General Introduction

VideoLingo is a one-stop video translation and localization dubbing tool designed to generate Netflix-quality subtitles, eliminating rigid machine translation and multi-line subtitles, and adding high-quality voiceovers so that global knowledge can be shared across language barriers. With the intuitive Streamlit web interface, users can easily create Netflix-quality localized videos in just two clicks, from the video link to embedded high-quality bilingual subtitles and even voiceovers.

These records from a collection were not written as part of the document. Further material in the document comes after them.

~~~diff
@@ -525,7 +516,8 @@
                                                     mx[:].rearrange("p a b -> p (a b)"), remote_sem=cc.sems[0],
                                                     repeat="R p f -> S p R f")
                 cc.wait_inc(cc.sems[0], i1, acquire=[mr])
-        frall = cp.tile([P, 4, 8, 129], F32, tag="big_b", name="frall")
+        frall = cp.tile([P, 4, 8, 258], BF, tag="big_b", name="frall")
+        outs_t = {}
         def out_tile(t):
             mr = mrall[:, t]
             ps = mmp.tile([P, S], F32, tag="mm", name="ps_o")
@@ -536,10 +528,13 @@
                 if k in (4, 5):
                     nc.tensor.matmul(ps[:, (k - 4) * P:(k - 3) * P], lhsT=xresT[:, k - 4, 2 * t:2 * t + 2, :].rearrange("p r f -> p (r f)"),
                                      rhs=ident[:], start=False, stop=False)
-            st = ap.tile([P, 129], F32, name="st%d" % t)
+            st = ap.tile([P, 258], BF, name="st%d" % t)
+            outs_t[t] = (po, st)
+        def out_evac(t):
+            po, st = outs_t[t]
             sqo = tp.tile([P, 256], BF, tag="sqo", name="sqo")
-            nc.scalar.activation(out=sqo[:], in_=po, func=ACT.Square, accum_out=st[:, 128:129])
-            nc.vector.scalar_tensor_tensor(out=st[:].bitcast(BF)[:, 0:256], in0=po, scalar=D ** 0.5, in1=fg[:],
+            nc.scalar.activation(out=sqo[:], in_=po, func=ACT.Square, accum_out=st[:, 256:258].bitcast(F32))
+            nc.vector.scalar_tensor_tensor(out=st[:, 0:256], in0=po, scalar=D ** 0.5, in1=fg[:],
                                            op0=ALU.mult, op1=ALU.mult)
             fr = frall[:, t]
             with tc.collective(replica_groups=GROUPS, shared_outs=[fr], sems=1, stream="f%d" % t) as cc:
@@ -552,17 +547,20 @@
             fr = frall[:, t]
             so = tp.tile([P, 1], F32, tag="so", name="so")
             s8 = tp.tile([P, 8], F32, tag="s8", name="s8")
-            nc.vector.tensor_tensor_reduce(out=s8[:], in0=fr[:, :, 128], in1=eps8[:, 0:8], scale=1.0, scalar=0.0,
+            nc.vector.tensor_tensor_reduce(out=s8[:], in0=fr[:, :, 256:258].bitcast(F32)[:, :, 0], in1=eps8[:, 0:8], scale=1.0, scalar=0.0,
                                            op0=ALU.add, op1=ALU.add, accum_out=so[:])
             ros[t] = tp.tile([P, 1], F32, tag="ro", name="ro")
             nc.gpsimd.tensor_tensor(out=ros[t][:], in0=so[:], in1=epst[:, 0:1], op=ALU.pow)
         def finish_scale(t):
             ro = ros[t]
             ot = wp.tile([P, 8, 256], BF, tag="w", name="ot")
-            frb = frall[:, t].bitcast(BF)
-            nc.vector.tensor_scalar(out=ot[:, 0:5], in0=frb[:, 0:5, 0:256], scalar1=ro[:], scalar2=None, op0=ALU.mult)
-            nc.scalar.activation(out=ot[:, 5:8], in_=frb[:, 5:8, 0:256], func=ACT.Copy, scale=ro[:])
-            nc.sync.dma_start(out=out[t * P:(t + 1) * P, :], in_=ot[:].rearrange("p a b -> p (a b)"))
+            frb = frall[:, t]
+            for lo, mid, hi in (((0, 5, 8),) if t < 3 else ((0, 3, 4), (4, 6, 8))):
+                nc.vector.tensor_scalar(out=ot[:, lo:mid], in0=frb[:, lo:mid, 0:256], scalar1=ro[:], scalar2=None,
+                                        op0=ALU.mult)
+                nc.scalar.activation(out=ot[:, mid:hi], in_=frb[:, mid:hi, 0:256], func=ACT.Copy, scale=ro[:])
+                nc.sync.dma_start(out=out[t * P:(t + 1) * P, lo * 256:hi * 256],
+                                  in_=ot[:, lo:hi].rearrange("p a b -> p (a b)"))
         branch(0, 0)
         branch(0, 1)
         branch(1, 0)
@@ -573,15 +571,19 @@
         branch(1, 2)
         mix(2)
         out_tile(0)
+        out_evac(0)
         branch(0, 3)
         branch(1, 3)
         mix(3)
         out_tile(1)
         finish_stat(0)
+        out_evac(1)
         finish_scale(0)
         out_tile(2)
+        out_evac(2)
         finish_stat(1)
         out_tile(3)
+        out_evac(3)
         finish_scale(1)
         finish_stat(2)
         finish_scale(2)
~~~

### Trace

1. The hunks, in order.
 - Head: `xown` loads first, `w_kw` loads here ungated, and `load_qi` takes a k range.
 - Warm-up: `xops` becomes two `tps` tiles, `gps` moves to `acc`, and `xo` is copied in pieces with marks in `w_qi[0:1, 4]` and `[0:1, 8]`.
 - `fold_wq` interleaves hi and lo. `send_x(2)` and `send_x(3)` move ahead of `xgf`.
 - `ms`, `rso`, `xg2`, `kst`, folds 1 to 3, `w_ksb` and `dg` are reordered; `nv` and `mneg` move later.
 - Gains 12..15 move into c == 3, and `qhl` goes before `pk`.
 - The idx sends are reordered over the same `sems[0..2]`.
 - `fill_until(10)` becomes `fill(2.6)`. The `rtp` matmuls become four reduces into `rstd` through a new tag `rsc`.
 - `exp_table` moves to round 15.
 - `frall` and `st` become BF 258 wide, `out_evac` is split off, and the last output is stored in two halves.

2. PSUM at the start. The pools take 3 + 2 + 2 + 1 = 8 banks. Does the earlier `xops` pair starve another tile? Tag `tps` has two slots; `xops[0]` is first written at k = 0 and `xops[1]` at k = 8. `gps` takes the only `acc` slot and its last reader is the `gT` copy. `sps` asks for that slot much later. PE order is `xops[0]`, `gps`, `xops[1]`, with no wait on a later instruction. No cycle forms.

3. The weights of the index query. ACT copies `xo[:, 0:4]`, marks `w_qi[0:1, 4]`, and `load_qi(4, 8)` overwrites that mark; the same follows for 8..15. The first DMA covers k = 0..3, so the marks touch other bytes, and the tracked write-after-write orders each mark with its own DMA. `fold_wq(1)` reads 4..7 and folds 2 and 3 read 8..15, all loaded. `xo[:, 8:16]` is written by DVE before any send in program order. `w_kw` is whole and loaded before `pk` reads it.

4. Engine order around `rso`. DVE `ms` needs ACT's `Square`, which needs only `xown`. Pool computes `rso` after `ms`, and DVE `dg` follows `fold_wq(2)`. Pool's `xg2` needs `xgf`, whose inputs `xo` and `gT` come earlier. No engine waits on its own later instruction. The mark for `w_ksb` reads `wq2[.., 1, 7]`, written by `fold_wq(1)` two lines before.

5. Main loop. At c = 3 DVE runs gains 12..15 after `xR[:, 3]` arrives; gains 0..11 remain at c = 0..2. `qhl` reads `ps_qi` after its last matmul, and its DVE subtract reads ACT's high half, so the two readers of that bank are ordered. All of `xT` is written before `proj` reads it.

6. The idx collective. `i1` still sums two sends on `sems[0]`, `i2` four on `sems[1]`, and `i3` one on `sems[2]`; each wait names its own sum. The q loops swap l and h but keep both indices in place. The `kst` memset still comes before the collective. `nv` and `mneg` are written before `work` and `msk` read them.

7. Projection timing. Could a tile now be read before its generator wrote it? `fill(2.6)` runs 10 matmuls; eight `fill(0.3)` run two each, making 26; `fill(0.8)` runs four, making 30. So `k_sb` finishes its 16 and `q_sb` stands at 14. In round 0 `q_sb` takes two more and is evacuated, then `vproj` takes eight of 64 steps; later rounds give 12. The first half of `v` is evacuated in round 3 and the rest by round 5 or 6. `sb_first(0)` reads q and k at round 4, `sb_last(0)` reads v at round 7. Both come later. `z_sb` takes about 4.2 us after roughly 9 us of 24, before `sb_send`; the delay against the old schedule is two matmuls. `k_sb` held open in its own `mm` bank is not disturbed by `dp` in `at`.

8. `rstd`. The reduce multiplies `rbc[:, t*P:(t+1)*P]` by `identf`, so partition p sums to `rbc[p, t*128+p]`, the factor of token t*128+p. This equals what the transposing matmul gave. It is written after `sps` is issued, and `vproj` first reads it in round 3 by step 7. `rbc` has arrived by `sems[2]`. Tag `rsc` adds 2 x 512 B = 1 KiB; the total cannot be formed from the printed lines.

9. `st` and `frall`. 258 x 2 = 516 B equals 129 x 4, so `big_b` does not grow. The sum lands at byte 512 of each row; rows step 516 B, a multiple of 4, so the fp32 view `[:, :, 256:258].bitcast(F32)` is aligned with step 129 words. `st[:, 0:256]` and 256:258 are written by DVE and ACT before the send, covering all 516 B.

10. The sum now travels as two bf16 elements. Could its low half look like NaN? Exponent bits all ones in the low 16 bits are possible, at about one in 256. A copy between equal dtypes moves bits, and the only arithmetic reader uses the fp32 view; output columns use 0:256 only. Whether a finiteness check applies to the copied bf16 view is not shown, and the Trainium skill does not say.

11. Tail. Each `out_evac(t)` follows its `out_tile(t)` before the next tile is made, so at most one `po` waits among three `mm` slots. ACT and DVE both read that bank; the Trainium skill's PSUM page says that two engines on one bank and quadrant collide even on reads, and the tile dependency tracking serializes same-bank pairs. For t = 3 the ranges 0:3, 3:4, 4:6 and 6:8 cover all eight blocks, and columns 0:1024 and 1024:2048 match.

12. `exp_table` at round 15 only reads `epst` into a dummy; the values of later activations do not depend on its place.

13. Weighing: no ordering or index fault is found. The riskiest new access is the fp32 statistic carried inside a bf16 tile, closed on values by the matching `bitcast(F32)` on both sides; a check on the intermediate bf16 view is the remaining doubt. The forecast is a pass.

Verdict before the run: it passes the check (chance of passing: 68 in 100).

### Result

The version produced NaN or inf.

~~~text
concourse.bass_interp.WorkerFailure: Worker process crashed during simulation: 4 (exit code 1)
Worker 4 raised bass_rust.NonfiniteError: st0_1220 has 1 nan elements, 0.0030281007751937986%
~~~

A more integrated tool, but the transcription process is not as detailed as this tool:pyvideotrans: Video Translation Dubbing Tool

VideoLingo：视频转录单词级时间轴字幕，视频字幕翻译和本地化配音开源工具

Function List

Downloading videos from YouTube links using yt-dlp
Word-level Timeline Caption Recognition with WhisperX
Subtitle segmentation based on sentence meaning using NLP and GPT
GPT summarizes and extracts the terminology knowledge base, and translates consistently in context
Three-step direct translation, reflection, and meaning, comparable to the subtitle team's fine-tuning effect
Checked for single line lengths as per Netflix standards, no double line subtitles ever!
High-quality aligned dubbing using methods such as GPT-SoVITS
Integration pack one-click start, one-click out in Streamlit

Using Help

Installation process

Download the one-click integration package for VideoLingo (about 800M).
Unzip it and double-click to run the "One-Click-Boot.bat" in the folder.
In the open browser window, make the necessary configurations in the sidebar, and then one-click out the movie.

Functional operation flow

Video Download: Enter the YouTube video link in the Streamlit interface and use yt-dlp to download the video.
subtitle recognition: Use WhisperX for word-level timeline subtitle recognition to ensure that subtitles are accurately aligned with video content.
subtitle split: Utilizes NLP and GPT technologies to segment subtitles based on sentence meaning and generate Netflix-compliant one-line subtitles.
rendering: GPT summarizes and extracts the terminology knowledge base, and performs contextualized translations to ensure that the translated content flows naturally.
dubbing (filmmaking): High-quality aligned dubbing using methods such as GPT-SoVITS to generate dubbing effects that are highly consistent with the original video content.
One-click film output: Generate videos with high-quality bilingual subtitles and dubbing with a single click after all the configurations are done in the Streamlit interface.